The artificial intelligence It has been shown to be very effective in medicine. As much as to detect factors that human beings are incapable of discerning. For example, it has been predict the sex of a personsimply analyzing the retina in a photo of the fundus of your eye. It might seem like a banality were it not for the fact that, to this day, it is not known what are the characteristics that differentiate the retina of men and women. This does not have a great clinical implication, but it is a very clear example of what the deep learning can get.
To achieve this, an algorithm was trained. deep learning (deep learning) with 84,743 photos of the eye fundus from the UK Biobank. In addition, an external validation was performed with another 252 images from an ophthalmology reference center.

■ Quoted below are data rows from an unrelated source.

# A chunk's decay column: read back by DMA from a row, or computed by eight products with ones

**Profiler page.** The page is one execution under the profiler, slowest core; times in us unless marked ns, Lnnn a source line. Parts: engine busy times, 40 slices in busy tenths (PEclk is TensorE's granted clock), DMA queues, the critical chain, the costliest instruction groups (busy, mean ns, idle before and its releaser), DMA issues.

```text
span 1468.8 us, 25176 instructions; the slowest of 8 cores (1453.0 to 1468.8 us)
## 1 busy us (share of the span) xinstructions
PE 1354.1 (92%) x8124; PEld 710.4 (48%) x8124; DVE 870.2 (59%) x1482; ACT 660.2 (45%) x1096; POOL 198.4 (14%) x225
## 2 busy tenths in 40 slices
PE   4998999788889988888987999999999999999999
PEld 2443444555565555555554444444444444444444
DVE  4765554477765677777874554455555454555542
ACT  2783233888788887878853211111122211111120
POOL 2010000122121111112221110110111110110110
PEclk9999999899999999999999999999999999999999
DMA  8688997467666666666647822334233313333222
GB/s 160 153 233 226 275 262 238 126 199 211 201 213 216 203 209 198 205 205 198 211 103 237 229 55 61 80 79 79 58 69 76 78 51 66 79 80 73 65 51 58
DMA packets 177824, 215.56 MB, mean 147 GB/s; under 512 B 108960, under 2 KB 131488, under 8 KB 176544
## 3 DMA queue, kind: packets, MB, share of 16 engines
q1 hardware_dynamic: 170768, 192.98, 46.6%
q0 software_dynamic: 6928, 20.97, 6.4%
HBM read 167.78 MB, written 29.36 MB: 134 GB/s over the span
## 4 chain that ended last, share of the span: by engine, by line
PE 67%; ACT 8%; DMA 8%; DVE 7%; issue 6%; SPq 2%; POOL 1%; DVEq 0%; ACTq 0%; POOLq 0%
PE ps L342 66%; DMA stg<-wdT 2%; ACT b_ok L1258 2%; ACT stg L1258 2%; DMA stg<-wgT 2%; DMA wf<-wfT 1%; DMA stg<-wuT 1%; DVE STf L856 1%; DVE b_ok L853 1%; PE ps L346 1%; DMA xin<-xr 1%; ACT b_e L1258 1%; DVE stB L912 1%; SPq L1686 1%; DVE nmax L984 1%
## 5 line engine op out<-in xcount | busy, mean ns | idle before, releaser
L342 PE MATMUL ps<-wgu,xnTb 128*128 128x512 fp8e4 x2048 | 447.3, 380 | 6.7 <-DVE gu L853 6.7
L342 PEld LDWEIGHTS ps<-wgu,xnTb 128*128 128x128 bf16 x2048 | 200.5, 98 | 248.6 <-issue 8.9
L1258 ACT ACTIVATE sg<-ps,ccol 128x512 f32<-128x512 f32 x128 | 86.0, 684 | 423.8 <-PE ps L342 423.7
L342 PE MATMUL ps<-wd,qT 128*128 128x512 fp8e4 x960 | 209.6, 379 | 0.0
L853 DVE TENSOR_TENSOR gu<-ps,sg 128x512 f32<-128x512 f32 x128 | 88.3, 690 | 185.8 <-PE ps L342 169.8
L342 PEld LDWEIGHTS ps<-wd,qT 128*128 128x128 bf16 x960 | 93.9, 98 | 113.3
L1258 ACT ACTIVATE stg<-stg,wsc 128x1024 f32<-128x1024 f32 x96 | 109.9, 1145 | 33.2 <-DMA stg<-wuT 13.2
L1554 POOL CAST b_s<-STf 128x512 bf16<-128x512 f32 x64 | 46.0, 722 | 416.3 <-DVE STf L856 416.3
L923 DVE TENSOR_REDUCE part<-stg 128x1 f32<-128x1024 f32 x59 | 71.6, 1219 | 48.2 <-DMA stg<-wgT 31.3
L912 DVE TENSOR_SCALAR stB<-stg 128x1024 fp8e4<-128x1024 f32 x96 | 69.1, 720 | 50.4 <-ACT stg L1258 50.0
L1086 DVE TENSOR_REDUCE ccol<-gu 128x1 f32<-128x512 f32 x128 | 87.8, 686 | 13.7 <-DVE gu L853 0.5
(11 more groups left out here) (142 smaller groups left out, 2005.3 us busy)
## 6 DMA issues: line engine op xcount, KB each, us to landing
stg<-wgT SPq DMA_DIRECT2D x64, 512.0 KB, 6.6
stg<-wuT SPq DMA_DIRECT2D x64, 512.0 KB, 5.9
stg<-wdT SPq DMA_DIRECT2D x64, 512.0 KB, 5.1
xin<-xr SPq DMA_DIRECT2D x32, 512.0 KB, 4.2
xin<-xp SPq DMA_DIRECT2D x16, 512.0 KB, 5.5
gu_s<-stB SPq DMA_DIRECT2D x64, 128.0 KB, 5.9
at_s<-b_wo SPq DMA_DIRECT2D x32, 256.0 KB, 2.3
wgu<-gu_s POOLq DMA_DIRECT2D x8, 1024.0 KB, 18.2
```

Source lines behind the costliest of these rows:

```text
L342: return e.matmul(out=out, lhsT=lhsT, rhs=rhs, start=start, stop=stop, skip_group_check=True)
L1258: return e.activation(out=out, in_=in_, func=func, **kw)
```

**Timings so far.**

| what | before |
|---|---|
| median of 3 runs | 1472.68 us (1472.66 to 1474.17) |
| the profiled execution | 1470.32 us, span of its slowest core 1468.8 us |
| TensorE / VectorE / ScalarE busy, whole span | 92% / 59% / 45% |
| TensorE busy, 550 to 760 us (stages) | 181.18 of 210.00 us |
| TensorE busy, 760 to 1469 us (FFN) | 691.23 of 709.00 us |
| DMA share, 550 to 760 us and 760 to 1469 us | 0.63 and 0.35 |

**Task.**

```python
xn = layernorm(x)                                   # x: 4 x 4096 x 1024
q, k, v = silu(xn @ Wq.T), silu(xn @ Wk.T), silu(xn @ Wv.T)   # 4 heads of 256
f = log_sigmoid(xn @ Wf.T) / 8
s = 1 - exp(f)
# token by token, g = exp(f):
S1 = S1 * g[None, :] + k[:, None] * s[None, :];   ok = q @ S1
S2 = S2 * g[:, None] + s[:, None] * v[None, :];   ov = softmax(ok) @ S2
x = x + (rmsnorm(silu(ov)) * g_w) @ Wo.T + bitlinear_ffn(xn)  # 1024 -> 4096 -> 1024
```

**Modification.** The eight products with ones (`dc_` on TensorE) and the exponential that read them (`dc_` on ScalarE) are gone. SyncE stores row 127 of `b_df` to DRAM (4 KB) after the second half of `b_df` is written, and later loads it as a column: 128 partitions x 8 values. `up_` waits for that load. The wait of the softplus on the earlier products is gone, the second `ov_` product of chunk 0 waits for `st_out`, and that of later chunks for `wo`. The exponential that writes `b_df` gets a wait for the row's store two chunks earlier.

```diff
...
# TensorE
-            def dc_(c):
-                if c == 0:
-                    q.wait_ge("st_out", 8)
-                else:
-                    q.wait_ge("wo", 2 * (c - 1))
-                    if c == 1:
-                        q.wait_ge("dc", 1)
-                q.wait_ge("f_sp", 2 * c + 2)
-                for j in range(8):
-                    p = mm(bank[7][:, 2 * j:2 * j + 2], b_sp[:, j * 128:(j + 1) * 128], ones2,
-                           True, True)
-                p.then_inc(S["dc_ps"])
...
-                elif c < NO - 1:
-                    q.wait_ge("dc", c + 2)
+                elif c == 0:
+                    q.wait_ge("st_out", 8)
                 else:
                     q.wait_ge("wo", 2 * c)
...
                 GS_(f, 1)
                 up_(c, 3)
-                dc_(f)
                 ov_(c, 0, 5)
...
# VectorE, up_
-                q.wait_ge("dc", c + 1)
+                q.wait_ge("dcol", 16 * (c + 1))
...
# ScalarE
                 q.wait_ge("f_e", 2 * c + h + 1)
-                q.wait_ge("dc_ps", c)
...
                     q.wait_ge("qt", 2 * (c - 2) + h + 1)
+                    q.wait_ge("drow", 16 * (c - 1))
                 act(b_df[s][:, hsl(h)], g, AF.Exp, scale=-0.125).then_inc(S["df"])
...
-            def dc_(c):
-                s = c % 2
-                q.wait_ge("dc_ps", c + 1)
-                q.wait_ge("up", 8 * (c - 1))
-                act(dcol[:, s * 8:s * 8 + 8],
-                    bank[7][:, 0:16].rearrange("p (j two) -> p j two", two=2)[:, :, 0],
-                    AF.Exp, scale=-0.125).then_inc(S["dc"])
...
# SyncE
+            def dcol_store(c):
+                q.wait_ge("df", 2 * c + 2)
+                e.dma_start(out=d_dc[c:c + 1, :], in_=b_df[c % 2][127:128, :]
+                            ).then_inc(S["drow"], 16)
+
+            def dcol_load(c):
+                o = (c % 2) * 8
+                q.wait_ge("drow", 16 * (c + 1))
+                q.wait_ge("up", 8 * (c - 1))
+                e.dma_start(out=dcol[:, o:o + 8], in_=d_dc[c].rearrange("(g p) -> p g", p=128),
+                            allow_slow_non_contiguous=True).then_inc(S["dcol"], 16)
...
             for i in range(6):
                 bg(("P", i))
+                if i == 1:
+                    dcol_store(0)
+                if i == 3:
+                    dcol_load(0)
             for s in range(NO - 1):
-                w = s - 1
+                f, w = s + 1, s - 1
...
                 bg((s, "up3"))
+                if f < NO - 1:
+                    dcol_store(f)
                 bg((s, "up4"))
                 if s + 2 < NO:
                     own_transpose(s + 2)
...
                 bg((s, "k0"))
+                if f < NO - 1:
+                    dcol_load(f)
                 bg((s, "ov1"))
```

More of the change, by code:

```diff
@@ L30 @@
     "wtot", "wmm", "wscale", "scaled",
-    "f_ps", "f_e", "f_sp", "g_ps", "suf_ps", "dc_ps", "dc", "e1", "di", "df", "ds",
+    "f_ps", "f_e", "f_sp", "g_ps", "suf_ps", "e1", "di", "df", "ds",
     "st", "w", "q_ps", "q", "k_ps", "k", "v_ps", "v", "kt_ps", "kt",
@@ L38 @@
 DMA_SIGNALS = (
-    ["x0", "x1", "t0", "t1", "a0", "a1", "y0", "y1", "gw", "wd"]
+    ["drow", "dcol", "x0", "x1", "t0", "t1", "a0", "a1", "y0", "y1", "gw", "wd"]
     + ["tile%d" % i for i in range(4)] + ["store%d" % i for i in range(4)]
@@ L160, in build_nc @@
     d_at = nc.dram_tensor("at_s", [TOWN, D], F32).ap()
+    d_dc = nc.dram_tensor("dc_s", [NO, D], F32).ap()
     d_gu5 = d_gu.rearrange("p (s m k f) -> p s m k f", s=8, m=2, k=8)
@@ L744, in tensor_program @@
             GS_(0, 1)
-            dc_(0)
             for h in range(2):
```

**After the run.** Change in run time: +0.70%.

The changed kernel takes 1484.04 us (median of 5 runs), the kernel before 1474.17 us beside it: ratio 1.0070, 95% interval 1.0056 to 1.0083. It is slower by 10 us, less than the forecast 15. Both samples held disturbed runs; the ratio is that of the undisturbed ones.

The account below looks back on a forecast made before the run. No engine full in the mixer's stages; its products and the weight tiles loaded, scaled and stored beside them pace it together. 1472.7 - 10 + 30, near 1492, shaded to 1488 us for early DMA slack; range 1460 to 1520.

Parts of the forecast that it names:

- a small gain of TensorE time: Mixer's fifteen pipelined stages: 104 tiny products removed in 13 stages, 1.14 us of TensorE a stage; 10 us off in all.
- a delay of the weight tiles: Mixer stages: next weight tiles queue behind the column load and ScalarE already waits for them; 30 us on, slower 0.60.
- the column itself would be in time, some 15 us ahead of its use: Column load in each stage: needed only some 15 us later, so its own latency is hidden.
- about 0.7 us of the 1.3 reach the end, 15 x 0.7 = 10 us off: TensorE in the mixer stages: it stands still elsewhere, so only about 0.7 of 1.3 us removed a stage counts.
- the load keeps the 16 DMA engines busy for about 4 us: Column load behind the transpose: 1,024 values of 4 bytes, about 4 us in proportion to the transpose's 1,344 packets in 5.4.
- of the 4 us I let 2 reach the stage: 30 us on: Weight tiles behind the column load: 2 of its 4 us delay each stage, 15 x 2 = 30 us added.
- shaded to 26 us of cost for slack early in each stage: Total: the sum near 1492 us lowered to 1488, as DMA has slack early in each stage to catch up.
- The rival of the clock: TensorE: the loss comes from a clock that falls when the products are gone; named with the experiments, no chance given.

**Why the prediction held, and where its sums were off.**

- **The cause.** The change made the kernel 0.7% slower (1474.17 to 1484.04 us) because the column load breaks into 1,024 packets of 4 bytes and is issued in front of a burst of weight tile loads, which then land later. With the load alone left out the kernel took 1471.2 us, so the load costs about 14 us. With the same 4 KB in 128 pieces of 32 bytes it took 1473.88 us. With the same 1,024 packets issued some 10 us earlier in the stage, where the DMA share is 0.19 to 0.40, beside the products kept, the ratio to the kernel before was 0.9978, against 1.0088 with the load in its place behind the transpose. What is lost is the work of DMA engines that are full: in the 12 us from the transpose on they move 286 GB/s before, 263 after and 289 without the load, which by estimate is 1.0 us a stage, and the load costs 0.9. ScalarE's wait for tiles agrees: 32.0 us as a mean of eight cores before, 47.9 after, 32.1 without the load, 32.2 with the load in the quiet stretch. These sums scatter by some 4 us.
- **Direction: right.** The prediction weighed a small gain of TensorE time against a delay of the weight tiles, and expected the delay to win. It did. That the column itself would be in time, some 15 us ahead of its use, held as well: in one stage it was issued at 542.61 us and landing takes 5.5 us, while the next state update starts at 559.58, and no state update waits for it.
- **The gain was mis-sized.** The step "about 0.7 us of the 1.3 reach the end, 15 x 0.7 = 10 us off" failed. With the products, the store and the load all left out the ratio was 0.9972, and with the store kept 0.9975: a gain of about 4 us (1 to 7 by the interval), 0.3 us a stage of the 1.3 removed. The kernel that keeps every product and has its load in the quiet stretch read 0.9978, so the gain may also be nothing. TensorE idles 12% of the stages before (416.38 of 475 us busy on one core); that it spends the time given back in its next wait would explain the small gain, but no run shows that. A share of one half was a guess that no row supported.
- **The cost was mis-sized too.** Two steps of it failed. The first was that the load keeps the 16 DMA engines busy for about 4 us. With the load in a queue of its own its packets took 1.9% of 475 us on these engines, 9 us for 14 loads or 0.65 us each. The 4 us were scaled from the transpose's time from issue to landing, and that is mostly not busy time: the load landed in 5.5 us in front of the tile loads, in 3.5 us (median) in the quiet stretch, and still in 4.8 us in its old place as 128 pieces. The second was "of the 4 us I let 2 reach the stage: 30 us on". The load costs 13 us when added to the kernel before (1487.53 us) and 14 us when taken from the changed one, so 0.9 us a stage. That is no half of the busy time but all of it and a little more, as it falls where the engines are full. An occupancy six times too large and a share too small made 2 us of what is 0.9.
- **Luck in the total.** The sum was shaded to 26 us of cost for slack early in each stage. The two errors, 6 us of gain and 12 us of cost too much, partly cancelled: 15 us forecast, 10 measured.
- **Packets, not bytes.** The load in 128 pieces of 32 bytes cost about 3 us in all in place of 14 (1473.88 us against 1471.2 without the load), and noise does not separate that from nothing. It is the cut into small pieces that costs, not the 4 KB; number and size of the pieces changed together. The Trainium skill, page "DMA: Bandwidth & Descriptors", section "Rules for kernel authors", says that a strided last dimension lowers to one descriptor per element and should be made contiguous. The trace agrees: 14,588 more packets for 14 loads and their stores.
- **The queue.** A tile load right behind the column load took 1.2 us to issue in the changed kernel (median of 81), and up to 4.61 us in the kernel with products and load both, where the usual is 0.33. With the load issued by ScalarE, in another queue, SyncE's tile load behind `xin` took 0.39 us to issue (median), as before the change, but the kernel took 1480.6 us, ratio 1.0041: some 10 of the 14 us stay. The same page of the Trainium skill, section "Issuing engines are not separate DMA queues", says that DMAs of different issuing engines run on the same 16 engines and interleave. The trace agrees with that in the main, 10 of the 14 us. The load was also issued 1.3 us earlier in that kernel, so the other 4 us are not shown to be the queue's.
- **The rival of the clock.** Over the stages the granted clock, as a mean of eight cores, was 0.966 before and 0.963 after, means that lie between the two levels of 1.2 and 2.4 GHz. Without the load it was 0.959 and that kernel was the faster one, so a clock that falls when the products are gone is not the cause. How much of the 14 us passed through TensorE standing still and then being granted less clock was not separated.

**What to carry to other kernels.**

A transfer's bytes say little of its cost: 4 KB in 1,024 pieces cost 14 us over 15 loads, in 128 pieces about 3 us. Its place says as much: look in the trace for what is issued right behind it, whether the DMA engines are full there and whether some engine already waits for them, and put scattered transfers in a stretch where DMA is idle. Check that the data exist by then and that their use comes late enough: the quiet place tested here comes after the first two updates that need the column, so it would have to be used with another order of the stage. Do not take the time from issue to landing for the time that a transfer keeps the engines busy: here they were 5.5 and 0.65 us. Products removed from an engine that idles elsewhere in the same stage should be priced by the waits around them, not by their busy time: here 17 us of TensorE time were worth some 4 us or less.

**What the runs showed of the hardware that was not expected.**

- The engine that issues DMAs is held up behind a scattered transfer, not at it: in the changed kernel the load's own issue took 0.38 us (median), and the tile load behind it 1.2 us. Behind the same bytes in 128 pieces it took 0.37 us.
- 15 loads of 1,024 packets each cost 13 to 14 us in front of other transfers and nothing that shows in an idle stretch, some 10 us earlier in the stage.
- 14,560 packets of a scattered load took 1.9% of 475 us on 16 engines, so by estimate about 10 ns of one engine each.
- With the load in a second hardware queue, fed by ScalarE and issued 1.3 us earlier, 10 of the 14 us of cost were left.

With both internal and external validation, the results were very good. The machine managed to capture what are those unknown factors that help to differentiate the eyes of men and women. There was just some trouble getting the AI to tell the sexes apart if the eye image belonged to someone with foveal pathology. However, even with this small limitation, it is shown that the deep learning it can reach even further than the complex rational mind of human beings. This has multiple applications and implications; but, focusing on eye healthIt is certainly a very positive thing.
Male or female eye
Physiologically there are many differences between people with male or female biological sex. Some are inconsequential, while others must be taken into account both for the disease diagnosis as for the decision of which are the best treatments. For example, when choosing a drug dosage, it is important to keep in mind that men and women may not tolerate the same amount.
In the case of the eyes there are also differences. In fact, the sex hormones they play a fundamental role in mechanisms such as eye hydration and circulation. Furthermore, the development of diseases What glaucoma, cataracts, or uveitis it can also be influenced by biological sex.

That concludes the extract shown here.